I confess my shortcomings; my limitations, the boundaries of my imagination. I confess it. Thus, with some discomfort, I confess I could not anticipate the intergalactic insanity and hatred coming from some so-called feminist writers. I simply cannot fathom the perverted moral architecture of these women.
Please read the entire article, presented in its entirety because it is somewhat brief; certainly briefer than the attacks that should be made against the writer and her reasoning.
Here is the article I read moments ago on National Review Online written by Katherine Timpf:
Columnist: It Should Be Illegal to Be a Stay-at-Home-Mom with School-age Kids
Yes — she is seriously suggesting this.
By Katherine Timpf — March 22, 2017
http://www.nationalreview.com/node/446012/print
A columnist for the Daily Telegraph wrote a piece actually suggesting that Australia make it illegal to be a stay-at-home parent once your kids are old enough to go to school.
“Rather than wail about the supposed liberation in a woman’s right to choose to shun paid employment, we should make it a legal requirement that all parents of children of school-age or older are gainfully employed,” Sarrah Le Marquand writes in a column titled “It should be illegal to be a stay-at-home mum.”
“Only when the female half of the population is expected to hold down a job and earn money to pay the bills in the same way that men are routinely expected to do will we see things change for the better for either gender,” she writes.
“Only when the tiresome and completely unfounded claim that ‘feminism is about choice’ is dead and buried (it’s not about choice, it’s about equality) will we consign restrictive gender stereotypes to history,” she writes.

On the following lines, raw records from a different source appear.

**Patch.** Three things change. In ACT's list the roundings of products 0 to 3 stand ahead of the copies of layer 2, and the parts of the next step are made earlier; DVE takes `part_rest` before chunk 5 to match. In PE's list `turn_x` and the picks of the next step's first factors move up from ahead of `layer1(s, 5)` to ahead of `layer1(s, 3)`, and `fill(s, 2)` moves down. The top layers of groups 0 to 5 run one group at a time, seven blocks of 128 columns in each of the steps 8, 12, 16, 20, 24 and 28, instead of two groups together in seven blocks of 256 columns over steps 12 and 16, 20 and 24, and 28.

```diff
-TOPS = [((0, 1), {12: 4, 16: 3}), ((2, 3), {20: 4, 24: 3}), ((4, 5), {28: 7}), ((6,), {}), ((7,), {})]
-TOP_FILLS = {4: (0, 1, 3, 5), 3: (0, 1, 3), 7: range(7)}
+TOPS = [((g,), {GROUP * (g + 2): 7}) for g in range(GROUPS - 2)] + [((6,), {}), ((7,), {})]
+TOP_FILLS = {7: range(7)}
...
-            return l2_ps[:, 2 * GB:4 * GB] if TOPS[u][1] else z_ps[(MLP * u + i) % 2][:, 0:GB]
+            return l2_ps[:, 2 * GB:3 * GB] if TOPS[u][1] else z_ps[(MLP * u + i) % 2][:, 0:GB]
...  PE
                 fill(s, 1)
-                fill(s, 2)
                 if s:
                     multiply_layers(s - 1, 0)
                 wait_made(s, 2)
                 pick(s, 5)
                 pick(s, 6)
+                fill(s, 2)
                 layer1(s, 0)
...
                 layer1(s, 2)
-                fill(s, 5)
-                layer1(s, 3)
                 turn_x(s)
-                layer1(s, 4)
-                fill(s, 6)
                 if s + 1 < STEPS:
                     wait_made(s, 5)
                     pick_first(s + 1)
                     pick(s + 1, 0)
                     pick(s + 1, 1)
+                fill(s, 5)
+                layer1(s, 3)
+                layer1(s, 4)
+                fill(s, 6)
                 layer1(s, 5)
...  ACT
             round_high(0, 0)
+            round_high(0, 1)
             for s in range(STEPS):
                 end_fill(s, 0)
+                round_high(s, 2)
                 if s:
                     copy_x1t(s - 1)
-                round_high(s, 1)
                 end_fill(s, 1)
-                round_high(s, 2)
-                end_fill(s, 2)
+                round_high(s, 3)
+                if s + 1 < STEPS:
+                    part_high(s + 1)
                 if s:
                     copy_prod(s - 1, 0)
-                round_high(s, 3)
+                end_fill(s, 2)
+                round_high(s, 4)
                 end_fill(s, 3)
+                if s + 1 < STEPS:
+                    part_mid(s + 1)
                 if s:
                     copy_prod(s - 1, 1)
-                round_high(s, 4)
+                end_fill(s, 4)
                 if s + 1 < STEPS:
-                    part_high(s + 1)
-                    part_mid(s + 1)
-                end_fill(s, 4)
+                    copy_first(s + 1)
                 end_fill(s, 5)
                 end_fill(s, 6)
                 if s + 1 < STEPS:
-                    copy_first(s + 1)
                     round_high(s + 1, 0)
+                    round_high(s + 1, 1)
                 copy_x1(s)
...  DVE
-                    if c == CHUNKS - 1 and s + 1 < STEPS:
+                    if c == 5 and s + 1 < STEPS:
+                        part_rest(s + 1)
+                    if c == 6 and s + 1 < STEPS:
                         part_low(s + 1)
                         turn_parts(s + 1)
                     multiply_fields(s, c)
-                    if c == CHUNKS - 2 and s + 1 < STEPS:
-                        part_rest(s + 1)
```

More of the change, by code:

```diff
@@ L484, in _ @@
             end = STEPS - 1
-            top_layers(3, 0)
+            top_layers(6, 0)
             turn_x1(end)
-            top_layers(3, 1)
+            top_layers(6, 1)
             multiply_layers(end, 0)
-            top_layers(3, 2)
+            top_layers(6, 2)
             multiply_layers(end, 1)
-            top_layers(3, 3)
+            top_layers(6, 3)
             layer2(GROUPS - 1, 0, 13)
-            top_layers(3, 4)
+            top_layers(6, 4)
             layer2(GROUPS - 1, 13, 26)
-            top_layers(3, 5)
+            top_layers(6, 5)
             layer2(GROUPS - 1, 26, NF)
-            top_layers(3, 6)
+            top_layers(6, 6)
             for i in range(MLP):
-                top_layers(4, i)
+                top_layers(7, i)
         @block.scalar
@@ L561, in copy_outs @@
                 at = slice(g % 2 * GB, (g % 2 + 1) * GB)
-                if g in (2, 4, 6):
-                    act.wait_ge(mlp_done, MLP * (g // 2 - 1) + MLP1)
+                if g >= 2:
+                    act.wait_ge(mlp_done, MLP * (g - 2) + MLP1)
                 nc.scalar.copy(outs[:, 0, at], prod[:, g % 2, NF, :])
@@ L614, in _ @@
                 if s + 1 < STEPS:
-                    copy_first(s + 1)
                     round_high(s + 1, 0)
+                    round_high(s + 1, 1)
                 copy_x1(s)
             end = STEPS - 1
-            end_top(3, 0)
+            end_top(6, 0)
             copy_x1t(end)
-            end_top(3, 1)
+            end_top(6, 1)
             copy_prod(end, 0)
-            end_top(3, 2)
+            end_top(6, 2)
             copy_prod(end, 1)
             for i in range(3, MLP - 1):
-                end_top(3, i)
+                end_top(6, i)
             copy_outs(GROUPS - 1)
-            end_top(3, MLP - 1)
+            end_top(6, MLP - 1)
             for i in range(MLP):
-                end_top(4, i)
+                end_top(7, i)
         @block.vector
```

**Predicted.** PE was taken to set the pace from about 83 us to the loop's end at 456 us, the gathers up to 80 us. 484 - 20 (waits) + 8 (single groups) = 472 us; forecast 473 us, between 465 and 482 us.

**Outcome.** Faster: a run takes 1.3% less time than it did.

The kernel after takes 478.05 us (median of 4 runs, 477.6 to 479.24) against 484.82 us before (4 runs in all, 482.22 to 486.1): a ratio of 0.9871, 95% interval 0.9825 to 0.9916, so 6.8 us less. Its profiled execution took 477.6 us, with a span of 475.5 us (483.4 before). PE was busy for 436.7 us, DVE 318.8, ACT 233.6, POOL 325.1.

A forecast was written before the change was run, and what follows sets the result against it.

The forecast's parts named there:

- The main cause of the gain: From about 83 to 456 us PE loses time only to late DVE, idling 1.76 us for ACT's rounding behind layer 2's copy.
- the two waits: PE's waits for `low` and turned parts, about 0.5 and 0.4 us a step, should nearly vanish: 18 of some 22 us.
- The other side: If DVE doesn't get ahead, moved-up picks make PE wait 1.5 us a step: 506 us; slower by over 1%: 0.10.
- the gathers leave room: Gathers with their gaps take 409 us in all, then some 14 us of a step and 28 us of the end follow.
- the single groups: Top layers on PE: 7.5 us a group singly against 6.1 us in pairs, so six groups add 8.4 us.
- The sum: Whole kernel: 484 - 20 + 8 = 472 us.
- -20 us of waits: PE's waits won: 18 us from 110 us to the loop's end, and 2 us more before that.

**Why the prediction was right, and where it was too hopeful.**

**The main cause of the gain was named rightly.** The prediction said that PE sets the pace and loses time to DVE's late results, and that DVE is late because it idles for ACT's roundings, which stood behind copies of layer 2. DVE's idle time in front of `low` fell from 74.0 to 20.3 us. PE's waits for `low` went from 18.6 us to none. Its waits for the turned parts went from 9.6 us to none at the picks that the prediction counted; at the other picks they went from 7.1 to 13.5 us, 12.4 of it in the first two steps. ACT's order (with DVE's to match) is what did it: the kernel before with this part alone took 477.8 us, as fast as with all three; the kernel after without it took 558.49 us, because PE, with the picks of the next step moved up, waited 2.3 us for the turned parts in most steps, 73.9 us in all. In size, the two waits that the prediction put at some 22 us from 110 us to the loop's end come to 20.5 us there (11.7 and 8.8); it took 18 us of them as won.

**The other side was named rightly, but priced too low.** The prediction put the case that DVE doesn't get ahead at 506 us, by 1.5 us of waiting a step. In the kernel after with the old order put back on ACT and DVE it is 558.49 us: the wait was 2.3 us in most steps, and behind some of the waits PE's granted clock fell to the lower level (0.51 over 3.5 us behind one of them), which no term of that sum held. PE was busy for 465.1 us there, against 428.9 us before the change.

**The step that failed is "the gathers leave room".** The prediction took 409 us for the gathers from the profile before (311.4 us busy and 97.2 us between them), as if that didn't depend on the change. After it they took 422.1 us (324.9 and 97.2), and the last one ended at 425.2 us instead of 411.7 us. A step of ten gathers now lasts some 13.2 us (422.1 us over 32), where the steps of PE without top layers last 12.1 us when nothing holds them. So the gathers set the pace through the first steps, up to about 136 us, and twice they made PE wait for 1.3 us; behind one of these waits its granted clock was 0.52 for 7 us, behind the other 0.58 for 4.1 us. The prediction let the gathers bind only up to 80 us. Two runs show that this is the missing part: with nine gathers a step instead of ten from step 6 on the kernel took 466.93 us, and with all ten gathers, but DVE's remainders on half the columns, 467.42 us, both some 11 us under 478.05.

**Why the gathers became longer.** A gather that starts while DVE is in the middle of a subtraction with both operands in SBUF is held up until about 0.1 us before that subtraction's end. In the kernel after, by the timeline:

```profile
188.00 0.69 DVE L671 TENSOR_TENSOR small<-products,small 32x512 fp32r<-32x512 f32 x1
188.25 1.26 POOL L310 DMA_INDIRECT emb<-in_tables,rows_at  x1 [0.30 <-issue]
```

According to Marquand, allowing women to stay home and raise their kids is bad for the economy (and is worsened by what she calls a “double standard” regarding welfare benefits in favor of stay-at-home moms resulting from “the the unfair tax concessions enjoyed by one-income households”). Mothers being able to stay home is “not doing anyone any favours,” she says. ”Not children, not fathers, not bosses — and certainly not women.”
So, in other words: Letting women who want to stay home and raise their kids is harmful to the women who want to stay home and raise their kids. Okay, got it. Oh wait, no I don’t, because that is the dumbest load of garbage that I have ever heard in my entire life.
I mean, what exactly would Marquand like to see done to the women who tried to defy this policy? Fine them? Imprison them? If they won’t be away from their families by going to work, then they will just have to be away from their families by going to prison!
Although I myself am currently a single, career-focused woman, I recognize that my choice isn’t going to be the right one for everyone. Many women choose to stay home, and many choose to stay at home even when their kids get to school-age because they have found that there are things that they can do to support their families that they could not do if they were working. In fact, some moms even stay home to homeschool, because they have found that their school-aged children have different learning styles and/or certain extracurricular interests that they could not pursue on a traditional public-school schedule. It’s a wonderful option for a lot of people, and it would cease to be an option if an idea like Marquand’s were ever to become a reality.
Now, Marquand tried to support her position by claiming that stay-at-home-moms have an unfair advantage when it comes to things like welfare assistance and tax breaks. Whether this true or not, it still doesn’t justify her argument. She is, after all, not calling for her rule to apply only in these situations, nor is she calling for it to apply only for these reasons. She’s saying that all people should be forced to go to work, even if they do have the financial means to survive as a single-income family without any government assistance, and even if they did not have any kind of tax breaks, because that is the only way for workforce participation to be “equal.”
But here’s the thing: When it comes to workforce participation, men and women are already equal in the sense that they both get the exact same right to choose whether they will participate or not.
Marquand insists that the people who believe “feminism is about choice” are wrong, but she believes that feminism is about forcing women to do things that they do not want to do — and it should be obvious to anyone with a brain that that backwards interpretation is about as blatantly wrong as it gets.
— Katherine Timpf is a reporter for National Review Online.